【ただいま読書中】

おかだ 外郎という乱読家です。mixiに書いている読書日記を、こちらにも出しています。

自分

2013-02-24 18:23:03 | Weblog

 「自分探し」ということばで不思議なのは、「主語」です。探されるのが「自分」だとして、それを探す「主語」は一体誰なんでしょう?

【ただいま読書中】『自分探しが止まらない』速水健朗 著、 ソフトバンク新書064、2008年、700円(税別)

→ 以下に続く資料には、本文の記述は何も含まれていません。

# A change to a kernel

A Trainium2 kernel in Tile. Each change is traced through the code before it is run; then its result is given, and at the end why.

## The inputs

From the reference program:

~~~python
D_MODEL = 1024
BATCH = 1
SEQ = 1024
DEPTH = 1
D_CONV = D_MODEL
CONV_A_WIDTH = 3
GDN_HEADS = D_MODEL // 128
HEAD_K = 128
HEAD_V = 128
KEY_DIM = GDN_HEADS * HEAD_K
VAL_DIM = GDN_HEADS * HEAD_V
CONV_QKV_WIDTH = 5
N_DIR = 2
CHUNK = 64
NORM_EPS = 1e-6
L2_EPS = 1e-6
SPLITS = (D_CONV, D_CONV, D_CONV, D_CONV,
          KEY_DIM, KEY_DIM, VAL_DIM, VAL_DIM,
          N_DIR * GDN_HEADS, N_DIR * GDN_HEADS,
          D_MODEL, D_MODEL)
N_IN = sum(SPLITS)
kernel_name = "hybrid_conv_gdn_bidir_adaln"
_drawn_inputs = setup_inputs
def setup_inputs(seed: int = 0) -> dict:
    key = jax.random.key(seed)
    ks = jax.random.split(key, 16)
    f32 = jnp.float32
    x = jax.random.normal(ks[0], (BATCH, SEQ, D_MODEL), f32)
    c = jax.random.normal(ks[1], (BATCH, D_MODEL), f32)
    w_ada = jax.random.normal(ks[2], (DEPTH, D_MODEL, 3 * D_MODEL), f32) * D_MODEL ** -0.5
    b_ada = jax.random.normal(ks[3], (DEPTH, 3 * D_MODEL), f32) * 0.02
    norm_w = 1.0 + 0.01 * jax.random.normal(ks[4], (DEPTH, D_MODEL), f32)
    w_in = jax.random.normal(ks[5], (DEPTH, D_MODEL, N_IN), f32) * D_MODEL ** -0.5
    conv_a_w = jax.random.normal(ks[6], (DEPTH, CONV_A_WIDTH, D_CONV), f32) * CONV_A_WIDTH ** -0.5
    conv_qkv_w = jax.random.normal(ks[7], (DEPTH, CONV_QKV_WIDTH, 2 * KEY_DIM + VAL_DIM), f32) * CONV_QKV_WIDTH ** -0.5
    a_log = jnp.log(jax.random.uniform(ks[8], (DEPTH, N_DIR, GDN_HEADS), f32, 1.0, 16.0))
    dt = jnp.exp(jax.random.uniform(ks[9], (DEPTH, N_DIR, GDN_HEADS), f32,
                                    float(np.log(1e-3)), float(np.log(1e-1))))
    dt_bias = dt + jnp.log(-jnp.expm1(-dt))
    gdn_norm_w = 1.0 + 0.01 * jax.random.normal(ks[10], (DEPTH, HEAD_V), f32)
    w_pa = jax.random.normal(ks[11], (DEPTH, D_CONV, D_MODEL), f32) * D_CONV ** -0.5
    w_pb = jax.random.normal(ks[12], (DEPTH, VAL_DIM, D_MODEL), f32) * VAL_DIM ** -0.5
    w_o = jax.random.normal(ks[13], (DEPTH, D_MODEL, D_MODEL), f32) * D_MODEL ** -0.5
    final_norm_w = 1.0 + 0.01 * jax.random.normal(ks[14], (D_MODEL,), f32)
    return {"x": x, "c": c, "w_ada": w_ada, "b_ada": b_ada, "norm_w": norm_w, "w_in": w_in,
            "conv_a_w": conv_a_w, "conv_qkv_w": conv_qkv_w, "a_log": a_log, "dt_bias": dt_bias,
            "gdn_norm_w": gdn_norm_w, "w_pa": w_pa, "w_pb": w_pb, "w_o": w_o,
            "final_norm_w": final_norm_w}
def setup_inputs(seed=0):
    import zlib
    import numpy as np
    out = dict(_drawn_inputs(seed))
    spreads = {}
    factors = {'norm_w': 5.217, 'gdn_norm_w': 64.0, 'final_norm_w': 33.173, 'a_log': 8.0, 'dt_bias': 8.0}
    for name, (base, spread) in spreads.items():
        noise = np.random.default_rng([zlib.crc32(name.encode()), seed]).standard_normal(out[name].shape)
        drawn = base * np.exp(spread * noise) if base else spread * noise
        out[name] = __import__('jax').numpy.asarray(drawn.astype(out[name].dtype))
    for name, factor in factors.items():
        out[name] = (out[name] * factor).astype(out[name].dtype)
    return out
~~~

 「自分を変えたい」という願望に基づいて海外に出かけた若者の例がいくつかまず挙げられます。「なりたい自分」「ホントの自分」を求めるために、旅行やボランティア活動をする、というものです。その体験記の一つが「自己啓発書」の基本パターンになっていることに著者は注目します。
 さらに「自己啓発セミナー」は「マルチ商法」とも親和性が高いのです。「ポジティブ・シンキング」「成功」「本当の自分」が共通のキーワードです。
 そういえば20年近く前、自己啓発セミナーが流行していて、私はそのアンチの立場でしたが、そのとき自己啓発セミナーに感じた違和感をその後大流行したマルチ商法にも同じように感じましたっけ。実は今でも同じように感じているので、私は「新しい自分」の発見には失敗しているのかもしれません。
 ともかく、一時は企業の新人研修にも使われるくらい日本社会で普及した自己啓発セミナーは、その反社会的は部分への批判が強まり、1990年代に下火になっていきます。
 「自分探しの旅」とは、「変身願望」の行動化ですが、身も蓋もない言い方をしたらそれは「現実逃避」です。ではそれは「個人の問題」なのか? ここで著者の目は「社会」に向かいます。
 「ニート」「フリーター」に対する「社会の目」は、はじめは「批判」でした。「豊かな社会に甘えているだけ」だと。ところが統計データから「格差論」が登場すると、流れが変わります。
 「フリーター」ということばはバブルの時代に生まれましたが、その“先駆者”は団塊の世代にいました(1996~97年に猿岩石「電波少年」で行なったヒッチハイク旅行の「香港~ロンドン」は、かつての沢木耕太郎『深夜特急』のルートです)。既成の「終身雇用のサラリーマンになる人生」を拒否する生き方です。フリーターは、形としてはそういった“先輩”の生き方をなぞることになりました。「サラリーマン」を忌避し、カタカナことばのスタイリッシュな職業に就くことを夢見る人たちが大量に登場したのです。さらに21世紀になり、若者では非正規雇用が半数となります。さらに、正規雇用でも3年以内に職を辞める若者が増える事態に。そういった構造の社会で若者が「自分探し」に熱中するのも無理はなさそうに思えます。ところが、正規雇用を目指す就活でも「自分探し」が行なわれることになりました。それも強迫的に。面接官に「自分は○○です」と強烈に売り込むために「自分」を見つけておかなければならない、ということなのでしょうです。さらにその動きは、高校にまで及んでいます。高校の進路指導でも、文部科学省の方針に従って「自分探し」が行なわれるようになっているのです。
 ところが「自分がやりたいこと」を求めて社会に出た若者が出会うのは「嫌でもしなければならない仕事」です。これでは「3年以内にやめてしまう」のも、ある程度無理がないことになりません?
 そして「自分探しホイホイ」。「自分探し」を食いものにする商売です。出版社、居酒屋、ラーメン屋……意外なところにまで「自分探しホイホイ」は浸透しています。日本の社会に広く深く。
 かつては「宗教」や「国家」といった「ビッグ・ネーム」によって人々は動いていました。高度成長期には「会社」が「社会の物語」を規定していました。しかし個人主義が進展すると「自分」が自己の意識の前面に押し出されてきます。そのとき直面する「自分」の姿にどのようなイメージを持つのか……そのとき大きな不満を感じるようだと、「自分探しの旅」が始まるのかもしれません。その結末が「自分探しホイホイ」の中でなければいいのですが。
 本書の記述は、冷静ですがきわめてリアルです。それもそのはず、著者自身が「自分探し」ブームのまっただ中で育った「団塊ジュニア」世代の人間なのです。社会を記述することに関して、私はこういったリアリティを重んじますので、読んでいて楽しめる本でした。